GEORGIA: Fulton County Won’t Provide Chain of Custody For Mail-In Ballots Until January 19, 2021

GEORGIA: Fulton County Won’t Provide Chain of Custody For
Mail-In Ballots Until January 19, 2021 1

In a stunningly transparent and disingenuous effort to run out the clock on any challenge to the 2020 General Election, the attorney for Fulton County, Georgia informed an open records petitioner that no information would be available until 24 hours before the January 20, 2021 Presidential Inauguration.

A local news media organization, The Georgia Star News, filed an open records request on December 1, 2020 requesting all ballot transfer records for the November 3, 2020 General Election.

These forms certify the secure chain of custody for absentee ballots, mail-in ballots, and ballots that were submitted via the many drop boxes placed around the state.

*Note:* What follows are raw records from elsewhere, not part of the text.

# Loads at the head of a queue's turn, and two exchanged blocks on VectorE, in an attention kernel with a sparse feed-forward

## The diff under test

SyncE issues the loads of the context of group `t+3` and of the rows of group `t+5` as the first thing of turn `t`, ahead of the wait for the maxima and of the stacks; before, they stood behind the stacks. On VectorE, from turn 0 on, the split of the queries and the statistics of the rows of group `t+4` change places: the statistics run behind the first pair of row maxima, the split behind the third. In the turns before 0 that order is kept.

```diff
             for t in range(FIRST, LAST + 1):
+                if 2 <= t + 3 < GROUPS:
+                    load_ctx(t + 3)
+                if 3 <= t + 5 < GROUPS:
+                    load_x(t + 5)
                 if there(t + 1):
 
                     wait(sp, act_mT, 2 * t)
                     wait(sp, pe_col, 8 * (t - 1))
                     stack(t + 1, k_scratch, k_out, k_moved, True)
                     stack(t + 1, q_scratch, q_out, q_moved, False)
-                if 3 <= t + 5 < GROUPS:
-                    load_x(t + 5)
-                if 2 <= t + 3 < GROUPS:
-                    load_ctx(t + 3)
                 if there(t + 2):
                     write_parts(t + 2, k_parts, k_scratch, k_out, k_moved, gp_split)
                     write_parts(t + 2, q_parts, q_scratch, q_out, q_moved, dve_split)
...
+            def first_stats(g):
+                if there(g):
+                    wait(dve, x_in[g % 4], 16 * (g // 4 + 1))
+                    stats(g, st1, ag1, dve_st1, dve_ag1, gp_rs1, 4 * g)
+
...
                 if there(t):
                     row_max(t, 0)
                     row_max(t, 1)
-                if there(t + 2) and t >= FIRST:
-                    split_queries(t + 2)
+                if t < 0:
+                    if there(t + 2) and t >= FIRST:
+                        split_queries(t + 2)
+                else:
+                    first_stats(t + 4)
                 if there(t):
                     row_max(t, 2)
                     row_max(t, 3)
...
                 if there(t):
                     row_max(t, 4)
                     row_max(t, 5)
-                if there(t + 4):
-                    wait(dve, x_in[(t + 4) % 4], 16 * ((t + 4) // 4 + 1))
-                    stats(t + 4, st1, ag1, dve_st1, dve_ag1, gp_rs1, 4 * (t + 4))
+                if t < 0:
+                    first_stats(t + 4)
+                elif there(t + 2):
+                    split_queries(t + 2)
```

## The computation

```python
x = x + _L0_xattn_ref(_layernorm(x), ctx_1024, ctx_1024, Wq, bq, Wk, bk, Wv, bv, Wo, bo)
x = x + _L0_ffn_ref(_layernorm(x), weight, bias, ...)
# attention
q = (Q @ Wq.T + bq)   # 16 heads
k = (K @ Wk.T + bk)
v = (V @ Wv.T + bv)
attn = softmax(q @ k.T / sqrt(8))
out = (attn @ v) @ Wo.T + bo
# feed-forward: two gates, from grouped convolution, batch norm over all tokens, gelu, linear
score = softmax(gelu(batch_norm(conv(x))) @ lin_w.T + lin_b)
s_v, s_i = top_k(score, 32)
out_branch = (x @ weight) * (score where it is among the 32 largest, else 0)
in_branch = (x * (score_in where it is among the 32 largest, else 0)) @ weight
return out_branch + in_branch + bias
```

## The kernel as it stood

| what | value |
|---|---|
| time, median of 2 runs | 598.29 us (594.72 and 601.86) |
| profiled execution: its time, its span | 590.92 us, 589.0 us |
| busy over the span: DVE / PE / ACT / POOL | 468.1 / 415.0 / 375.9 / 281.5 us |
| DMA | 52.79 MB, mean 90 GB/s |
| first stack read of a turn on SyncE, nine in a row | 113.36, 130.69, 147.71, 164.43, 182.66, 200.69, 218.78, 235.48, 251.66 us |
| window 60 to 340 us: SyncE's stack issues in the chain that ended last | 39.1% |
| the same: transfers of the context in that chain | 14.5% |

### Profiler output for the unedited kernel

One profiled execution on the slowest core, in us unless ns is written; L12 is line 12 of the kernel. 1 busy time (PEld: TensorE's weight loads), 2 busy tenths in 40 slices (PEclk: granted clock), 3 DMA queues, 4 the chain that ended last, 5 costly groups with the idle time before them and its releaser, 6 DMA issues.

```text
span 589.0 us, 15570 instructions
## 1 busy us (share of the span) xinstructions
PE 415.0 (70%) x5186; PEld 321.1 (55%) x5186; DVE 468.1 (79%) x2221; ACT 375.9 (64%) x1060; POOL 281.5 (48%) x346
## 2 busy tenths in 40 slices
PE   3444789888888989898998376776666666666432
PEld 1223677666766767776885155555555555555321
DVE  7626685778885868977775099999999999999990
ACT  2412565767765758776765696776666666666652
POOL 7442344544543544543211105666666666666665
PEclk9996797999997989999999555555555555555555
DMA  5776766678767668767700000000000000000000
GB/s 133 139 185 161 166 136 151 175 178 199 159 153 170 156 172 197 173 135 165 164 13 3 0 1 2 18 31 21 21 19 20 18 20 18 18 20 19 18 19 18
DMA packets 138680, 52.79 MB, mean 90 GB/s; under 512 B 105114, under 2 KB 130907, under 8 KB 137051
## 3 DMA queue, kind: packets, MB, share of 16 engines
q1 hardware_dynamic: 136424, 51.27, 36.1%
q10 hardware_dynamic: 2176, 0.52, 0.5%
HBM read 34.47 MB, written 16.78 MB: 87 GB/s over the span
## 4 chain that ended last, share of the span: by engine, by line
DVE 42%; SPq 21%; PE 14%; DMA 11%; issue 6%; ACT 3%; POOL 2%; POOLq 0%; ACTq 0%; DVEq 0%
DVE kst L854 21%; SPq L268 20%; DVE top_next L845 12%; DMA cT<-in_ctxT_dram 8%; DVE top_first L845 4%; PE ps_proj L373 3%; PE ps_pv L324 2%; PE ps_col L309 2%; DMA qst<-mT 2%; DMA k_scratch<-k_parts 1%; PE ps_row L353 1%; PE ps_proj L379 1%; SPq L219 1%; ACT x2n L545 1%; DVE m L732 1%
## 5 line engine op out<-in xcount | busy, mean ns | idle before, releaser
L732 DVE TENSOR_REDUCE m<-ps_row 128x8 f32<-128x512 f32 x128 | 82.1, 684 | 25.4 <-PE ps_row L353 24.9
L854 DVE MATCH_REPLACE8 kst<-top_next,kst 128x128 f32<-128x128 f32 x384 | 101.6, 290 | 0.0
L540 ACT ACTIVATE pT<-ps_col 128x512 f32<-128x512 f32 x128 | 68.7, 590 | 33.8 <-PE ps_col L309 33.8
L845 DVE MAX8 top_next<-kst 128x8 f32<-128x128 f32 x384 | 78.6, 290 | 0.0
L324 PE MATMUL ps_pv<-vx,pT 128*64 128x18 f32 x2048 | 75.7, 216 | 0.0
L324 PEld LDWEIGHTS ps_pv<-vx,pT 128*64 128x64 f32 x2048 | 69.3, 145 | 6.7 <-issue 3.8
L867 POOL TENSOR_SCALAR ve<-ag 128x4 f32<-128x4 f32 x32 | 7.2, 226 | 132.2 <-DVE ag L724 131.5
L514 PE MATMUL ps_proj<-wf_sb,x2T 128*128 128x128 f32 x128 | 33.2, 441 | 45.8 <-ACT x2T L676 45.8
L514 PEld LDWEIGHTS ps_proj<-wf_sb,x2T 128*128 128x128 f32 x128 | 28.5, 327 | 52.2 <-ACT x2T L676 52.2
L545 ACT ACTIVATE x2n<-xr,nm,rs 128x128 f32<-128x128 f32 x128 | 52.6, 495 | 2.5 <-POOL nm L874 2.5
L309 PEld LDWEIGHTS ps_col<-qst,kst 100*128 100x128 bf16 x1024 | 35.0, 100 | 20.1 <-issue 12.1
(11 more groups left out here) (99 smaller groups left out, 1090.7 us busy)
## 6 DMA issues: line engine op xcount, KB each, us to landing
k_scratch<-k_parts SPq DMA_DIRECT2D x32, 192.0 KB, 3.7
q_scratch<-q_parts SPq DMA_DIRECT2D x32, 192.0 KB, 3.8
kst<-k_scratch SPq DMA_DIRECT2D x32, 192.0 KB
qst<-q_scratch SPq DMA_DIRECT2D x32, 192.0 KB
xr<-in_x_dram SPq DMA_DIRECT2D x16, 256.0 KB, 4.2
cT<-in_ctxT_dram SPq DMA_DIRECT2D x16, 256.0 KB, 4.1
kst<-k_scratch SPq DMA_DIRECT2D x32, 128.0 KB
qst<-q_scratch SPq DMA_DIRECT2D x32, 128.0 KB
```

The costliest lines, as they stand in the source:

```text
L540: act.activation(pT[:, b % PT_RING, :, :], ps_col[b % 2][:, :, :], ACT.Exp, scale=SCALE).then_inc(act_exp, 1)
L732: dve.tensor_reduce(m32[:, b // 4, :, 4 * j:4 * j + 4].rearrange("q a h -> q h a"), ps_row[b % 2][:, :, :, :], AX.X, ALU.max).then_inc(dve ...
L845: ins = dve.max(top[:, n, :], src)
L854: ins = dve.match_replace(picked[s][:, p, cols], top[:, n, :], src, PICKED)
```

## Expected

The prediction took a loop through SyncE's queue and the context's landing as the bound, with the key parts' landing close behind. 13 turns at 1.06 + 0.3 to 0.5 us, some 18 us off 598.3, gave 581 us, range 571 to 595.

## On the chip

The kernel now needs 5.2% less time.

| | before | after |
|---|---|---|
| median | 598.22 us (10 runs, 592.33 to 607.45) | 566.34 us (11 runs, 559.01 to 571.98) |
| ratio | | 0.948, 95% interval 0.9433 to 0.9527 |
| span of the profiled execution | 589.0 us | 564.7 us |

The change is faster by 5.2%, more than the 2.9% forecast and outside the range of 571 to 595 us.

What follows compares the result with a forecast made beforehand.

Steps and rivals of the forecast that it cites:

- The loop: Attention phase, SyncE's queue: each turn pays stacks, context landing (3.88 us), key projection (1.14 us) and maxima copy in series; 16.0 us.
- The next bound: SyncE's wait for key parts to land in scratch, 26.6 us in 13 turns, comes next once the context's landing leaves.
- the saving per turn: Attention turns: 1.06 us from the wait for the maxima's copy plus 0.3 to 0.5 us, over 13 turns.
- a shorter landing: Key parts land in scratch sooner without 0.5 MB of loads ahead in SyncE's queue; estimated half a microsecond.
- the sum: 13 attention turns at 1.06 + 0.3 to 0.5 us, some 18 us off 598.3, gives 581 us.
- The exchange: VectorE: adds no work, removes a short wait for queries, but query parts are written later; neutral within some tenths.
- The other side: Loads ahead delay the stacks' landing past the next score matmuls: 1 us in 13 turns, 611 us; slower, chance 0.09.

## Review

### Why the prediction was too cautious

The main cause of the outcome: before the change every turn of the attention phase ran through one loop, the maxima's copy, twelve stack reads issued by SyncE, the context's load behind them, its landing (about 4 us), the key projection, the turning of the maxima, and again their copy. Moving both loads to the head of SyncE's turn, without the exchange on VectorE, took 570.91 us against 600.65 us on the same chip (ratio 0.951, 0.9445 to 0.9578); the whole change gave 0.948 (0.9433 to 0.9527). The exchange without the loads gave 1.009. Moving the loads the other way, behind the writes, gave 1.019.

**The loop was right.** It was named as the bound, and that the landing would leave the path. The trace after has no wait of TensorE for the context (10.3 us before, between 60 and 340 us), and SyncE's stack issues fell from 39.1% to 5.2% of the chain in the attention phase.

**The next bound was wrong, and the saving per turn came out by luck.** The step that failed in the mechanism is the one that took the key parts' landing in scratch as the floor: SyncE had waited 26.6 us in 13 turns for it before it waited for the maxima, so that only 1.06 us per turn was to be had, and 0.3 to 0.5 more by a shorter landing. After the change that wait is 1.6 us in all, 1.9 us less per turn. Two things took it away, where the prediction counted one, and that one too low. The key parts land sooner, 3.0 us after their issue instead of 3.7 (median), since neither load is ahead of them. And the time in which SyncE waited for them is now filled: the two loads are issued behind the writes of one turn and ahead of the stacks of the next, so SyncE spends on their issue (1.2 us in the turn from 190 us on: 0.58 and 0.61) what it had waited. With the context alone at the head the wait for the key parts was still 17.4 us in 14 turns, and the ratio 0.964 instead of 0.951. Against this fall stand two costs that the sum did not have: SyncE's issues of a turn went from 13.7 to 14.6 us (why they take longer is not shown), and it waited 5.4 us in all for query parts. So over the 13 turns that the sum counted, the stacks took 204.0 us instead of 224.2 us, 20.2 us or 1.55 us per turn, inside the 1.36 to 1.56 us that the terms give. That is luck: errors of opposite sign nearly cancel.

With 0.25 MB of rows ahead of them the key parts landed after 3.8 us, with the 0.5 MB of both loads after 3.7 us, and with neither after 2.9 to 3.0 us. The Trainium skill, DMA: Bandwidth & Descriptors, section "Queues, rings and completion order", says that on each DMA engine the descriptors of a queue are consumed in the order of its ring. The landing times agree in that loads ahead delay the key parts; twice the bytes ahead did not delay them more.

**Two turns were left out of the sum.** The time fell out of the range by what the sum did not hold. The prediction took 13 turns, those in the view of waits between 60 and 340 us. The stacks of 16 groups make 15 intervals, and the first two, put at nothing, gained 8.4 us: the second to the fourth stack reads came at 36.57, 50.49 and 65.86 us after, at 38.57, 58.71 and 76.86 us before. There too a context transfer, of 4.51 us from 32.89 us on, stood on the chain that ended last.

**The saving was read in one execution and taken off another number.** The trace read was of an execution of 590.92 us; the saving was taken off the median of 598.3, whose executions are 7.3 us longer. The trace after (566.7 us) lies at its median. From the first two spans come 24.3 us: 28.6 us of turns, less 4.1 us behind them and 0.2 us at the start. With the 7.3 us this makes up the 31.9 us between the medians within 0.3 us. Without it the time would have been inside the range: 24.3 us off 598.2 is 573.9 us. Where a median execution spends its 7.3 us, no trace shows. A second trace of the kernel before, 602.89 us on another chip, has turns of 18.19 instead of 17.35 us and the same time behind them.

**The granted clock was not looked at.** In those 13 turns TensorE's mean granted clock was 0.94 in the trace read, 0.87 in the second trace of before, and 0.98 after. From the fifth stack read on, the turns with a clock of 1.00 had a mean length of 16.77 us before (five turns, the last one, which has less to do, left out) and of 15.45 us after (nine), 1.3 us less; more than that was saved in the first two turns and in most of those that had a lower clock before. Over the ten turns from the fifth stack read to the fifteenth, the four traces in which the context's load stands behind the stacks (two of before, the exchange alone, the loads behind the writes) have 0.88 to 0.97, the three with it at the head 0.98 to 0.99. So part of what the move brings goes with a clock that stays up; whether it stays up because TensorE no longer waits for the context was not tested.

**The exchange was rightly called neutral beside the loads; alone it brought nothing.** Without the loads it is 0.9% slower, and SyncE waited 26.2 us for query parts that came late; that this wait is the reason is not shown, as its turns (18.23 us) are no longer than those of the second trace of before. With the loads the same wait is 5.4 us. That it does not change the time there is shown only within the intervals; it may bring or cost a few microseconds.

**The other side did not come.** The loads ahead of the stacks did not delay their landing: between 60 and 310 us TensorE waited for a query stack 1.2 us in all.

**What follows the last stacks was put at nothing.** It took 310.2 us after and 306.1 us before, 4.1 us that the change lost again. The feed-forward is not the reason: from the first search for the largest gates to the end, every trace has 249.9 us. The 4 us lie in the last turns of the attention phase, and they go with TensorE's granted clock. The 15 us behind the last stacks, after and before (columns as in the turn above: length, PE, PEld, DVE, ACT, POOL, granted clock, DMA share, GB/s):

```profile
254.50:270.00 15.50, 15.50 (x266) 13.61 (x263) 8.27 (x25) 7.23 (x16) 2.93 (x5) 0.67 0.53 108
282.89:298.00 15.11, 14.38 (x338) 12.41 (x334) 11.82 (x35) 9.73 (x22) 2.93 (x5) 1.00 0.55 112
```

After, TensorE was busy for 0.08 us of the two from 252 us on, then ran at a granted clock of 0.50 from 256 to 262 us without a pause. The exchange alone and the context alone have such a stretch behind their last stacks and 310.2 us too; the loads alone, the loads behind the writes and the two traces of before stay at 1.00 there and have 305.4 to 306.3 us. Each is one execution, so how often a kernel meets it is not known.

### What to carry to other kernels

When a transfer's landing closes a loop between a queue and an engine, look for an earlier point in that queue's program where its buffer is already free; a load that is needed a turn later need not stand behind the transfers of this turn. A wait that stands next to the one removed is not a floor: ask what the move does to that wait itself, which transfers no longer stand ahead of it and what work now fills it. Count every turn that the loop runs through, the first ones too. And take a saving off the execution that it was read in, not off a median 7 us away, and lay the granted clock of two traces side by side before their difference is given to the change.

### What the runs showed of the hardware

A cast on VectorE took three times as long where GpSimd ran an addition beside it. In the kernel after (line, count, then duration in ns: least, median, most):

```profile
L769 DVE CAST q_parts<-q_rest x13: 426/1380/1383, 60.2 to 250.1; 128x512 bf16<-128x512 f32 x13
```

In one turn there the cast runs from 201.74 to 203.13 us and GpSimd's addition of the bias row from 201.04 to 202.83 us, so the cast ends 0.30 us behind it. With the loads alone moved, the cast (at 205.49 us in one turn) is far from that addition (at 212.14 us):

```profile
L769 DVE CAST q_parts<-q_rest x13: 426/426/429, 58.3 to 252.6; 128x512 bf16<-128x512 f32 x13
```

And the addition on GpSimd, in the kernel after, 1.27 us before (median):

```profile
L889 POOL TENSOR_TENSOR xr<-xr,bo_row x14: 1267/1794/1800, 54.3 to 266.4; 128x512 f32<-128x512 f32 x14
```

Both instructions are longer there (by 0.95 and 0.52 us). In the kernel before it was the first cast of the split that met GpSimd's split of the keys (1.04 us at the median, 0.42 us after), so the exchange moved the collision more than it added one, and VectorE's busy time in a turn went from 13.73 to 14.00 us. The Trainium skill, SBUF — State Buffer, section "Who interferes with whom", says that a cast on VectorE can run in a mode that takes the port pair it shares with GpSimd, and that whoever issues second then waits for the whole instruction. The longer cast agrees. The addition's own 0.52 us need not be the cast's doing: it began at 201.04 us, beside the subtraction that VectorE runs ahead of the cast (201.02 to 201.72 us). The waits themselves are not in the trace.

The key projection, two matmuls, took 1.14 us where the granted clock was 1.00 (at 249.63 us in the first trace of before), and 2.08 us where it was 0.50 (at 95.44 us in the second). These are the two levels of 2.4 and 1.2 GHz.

On December 7, 2020 the news media outlet received a letter from the Office of the County Attorney for Fulton County which stated:

“Due to the numerous factors like multiple requests related to our prior election, the current pandemic, recounts, and the upcoming election, our response times for election related materials have been significantly delayed. We believe we can have responsive records to you by January 19, 2021. That said, should responsive materials come available sooner, we will provide them to you.”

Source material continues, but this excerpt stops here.